В минувшие недели по Отерхейну поползли тревожные слухи. Шепотом и с оглядкой передавались из уст в уста, лишая покоя и кхана, и его приближенных. В народе поговаривали, будто то там, то здесь видели Аданэя. Якобы он собирает сторонников, чтобы отвоевать престол. При допросах, впрочем, выяснялось, что видели его лишь таинственные знакомые знакомых, причем то на одной окраине Отерхейна, то на другой, а то и вовсе в Антурине с Урбиэном.
Все говорило о том, что слухи ложные, и кто-то намеренно их сеял. Элимер достаточно знал брата и понимал: если бы тот и впрямь выжил каким-то чудом и находился здесь, то не выдал бы себя раньше времени. Да и Таркхин по-прежнему утверждал, что брат мертв.

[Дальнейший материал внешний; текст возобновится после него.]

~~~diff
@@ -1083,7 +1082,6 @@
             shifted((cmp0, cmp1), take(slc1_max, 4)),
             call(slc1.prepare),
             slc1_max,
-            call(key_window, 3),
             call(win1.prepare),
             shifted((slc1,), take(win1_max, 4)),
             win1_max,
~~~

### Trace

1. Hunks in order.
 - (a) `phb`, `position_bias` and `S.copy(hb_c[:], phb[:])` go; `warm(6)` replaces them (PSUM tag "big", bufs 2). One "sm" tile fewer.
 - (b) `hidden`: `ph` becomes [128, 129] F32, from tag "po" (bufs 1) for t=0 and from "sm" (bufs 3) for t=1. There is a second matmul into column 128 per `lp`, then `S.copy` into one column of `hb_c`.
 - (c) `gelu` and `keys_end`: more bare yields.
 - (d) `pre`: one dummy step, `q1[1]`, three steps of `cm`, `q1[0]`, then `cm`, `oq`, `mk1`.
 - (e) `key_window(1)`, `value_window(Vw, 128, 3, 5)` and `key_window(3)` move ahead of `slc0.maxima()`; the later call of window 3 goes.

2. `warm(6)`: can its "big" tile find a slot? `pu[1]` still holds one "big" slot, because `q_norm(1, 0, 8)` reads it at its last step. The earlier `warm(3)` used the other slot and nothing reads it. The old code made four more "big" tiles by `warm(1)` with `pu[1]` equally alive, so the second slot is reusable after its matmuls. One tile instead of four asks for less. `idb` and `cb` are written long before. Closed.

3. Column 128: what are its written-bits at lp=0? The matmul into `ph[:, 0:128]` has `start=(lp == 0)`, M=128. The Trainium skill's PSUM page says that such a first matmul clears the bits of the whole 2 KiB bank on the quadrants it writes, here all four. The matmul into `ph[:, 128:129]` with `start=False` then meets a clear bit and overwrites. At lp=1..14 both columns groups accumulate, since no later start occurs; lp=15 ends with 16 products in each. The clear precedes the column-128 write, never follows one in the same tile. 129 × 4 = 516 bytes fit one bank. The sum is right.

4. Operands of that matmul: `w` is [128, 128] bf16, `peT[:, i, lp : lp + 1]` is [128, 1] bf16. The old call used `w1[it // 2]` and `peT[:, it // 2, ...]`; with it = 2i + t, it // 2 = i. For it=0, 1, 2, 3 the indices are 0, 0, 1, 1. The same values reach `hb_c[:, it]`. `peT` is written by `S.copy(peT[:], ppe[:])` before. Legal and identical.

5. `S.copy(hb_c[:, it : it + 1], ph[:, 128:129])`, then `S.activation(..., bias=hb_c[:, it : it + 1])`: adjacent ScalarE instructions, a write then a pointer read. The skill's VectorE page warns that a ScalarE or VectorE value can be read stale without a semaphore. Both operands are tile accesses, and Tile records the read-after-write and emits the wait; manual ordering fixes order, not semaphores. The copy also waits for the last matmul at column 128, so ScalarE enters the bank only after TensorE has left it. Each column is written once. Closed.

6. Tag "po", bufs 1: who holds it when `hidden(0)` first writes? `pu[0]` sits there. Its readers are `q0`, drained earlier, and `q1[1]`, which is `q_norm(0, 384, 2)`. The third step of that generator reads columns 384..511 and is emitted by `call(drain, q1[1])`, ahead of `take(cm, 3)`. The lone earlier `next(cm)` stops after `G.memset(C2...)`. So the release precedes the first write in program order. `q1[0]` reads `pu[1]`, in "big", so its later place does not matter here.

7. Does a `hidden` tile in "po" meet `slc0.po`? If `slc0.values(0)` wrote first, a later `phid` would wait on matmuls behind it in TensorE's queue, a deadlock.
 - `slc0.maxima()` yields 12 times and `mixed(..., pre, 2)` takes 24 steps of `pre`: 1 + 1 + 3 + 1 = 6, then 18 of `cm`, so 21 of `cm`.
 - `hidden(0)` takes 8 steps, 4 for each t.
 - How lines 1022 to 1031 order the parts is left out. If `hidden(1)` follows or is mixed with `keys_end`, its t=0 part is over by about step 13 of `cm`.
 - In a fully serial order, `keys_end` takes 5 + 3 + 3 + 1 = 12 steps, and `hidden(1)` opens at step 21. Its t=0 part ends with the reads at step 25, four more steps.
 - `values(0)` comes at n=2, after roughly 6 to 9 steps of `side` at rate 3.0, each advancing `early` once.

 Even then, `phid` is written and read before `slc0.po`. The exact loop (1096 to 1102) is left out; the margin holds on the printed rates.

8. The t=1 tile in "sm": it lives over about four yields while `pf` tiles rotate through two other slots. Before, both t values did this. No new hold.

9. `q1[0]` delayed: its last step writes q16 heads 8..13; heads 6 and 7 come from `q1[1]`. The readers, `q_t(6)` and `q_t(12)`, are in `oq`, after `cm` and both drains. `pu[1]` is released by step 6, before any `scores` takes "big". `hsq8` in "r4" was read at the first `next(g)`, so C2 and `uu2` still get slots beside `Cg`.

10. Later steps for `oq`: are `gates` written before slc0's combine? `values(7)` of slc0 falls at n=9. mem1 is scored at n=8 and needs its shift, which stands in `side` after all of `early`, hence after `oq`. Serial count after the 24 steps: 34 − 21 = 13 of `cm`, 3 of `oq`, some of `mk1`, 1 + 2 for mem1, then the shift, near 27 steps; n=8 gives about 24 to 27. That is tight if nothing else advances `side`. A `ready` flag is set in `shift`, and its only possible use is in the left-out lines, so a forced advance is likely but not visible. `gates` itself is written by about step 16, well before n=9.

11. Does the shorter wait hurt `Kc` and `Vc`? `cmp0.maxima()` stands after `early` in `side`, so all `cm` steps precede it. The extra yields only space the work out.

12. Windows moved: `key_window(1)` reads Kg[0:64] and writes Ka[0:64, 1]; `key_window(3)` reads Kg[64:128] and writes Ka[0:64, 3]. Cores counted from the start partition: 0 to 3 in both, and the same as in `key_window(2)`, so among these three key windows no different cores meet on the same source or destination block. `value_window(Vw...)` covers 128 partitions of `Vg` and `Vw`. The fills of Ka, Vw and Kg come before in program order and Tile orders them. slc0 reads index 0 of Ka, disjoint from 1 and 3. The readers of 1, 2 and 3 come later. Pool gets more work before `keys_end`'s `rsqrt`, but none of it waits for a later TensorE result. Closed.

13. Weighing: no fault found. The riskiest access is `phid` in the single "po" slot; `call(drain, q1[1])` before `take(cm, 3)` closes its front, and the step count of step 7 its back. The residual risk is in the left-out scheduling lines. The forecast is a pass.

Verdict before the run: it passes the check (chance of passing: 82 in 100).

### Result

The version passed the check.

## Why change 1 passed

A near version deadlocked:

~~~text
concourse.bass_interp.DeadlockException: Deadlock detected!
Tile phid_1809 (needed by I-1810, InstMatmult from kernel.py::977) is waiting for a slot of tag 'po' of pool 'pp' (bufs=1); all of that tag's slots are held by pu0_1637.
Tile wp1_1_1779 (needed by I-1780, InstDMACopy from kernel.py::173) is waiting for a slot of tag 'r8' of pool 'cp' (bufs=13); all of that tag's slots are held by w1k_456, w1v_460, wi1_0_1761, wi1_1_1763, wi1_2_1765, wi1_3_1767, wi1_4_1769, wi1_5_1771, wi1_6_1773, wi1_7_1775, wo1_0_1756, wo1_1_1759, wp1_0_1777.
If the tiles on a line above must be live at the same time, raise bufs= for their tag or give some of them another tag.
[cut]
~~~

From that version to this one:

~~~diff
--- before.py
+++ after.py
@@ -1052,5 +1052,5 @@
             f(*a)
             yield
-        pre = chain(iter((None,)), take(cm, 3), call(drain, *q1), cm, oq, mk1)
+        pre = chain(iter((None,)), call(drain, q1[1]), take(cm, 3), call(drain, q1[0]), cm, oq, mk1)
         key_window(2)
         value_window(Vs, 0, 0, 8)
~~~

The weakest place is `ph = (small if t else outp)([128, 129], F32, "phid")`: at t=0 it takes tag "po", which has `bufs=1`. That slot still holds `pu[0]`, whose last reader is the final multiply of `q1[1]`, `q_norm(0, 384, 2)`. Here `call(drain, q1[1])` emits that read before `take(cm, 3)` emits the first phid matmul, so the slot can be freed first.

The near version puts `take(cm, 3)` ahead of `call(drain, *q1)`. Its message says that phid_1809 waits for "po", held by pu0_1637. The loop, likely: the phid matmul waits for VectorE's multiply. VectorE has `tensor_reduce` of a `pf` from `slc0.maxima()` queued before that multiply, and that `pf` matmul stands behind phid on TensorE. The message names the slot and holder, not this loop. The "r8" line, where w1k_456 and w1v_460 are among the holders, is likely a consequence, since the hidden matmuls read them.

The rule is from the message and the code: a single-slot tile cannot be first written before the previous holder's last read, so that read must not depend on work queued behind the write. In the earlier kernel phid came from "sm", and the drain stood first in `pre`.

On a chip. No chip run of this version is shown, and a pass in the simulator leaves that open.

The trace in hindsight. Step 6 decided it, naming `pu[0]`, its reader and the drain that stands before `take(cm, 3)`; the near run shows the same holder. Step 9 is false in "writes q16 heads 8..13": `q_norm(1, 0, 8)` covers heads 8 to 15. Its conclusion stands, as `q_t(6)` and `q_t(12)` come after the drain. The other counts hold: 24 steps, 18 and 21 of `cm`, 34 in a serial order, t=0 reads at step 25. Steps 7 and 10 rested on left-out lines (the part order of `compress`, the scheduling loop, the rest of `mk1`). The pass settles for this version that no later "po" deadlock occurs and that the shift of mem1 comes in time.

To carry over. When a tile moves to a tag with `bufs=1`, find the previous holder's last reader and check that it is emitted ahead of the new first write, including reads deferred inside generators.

Молва же все не стихала, напротив, множилась, переносилась из одного уголка страны в другой. Началось брожение и среди благородного сословия: некоторые из потомственных вельмож были недовольны кханом. Элимер знал почему: он запретил владельцам имений и замков держать крупные гарнизоны и строить себе новые крепости, зато повысил для них налоги и повелел отправлять в войско больше людей. Некоторых сместил с государственных постов. В то же время возвышал и приближал к себе знаменитых воинов, шаг за шагом создавая новую знать. Вельможи, конечно, догадывались, к чему это ведет — к утрате влияния. Неудивительно, что хотели заменить одного правителя другим.
Зато воины были довольны. Благодаря этому кхан мог подавить не только местечковые волнения, но и крупные мятежи. На этот раз, правда, не торопился посылать к недовольным карательные отряды. Во-первых, люди пока не осмеливались роптать в открытую, во-вторых, он хотел сначала найти источник слухов. Серые сбились с ног, отыскивая разносчиков заразы, но пока безуспешно.
Тем временем молва принесла первые неприятности: из-за нее ранили Видальда. Это случилось в один из трех дней в году, когда подданные могли напрямую обратиться к правителю и задать любой вопрос почти с глазу на глаз: в тронной зале рядом с кханом находился только телохранитель, ну и двое стражников стояли в дверях. Попасть на прием было сложно, и пышным цветом расцвели бы взятки за пропуск вне очереди, если бы не грозившая за них казнь.
Элимер до заката выслушивал подданных. Лица людей и вопросы сменяли друг друга, и к вечеру голова отяжелела. Громоздкий венец все сильнее сдавливал виски, и усталость давала о себе знать. И все-таки женщина, появившаяся на склоне дня, сразу приковала взгляд Элимера.
Она не вошла — вплыла! Приблизилась к трону, слегка откинув голову под тяжестью длинной золотой косы. Склонилась в церемониальном приветствии, а когда выпрямилась, то смелым, чарующим взглядом посмотрела на кхана. Несмотря на утомление, Элимер заинтересовался: незнакомка выделялась среди нескончаемой вереницы просителей и повадками, и внешностью. Женщина была уже не юной и даже не молодой, но ее красота поражала. Пожалуй, она затмевала даже неотразимую Зарину.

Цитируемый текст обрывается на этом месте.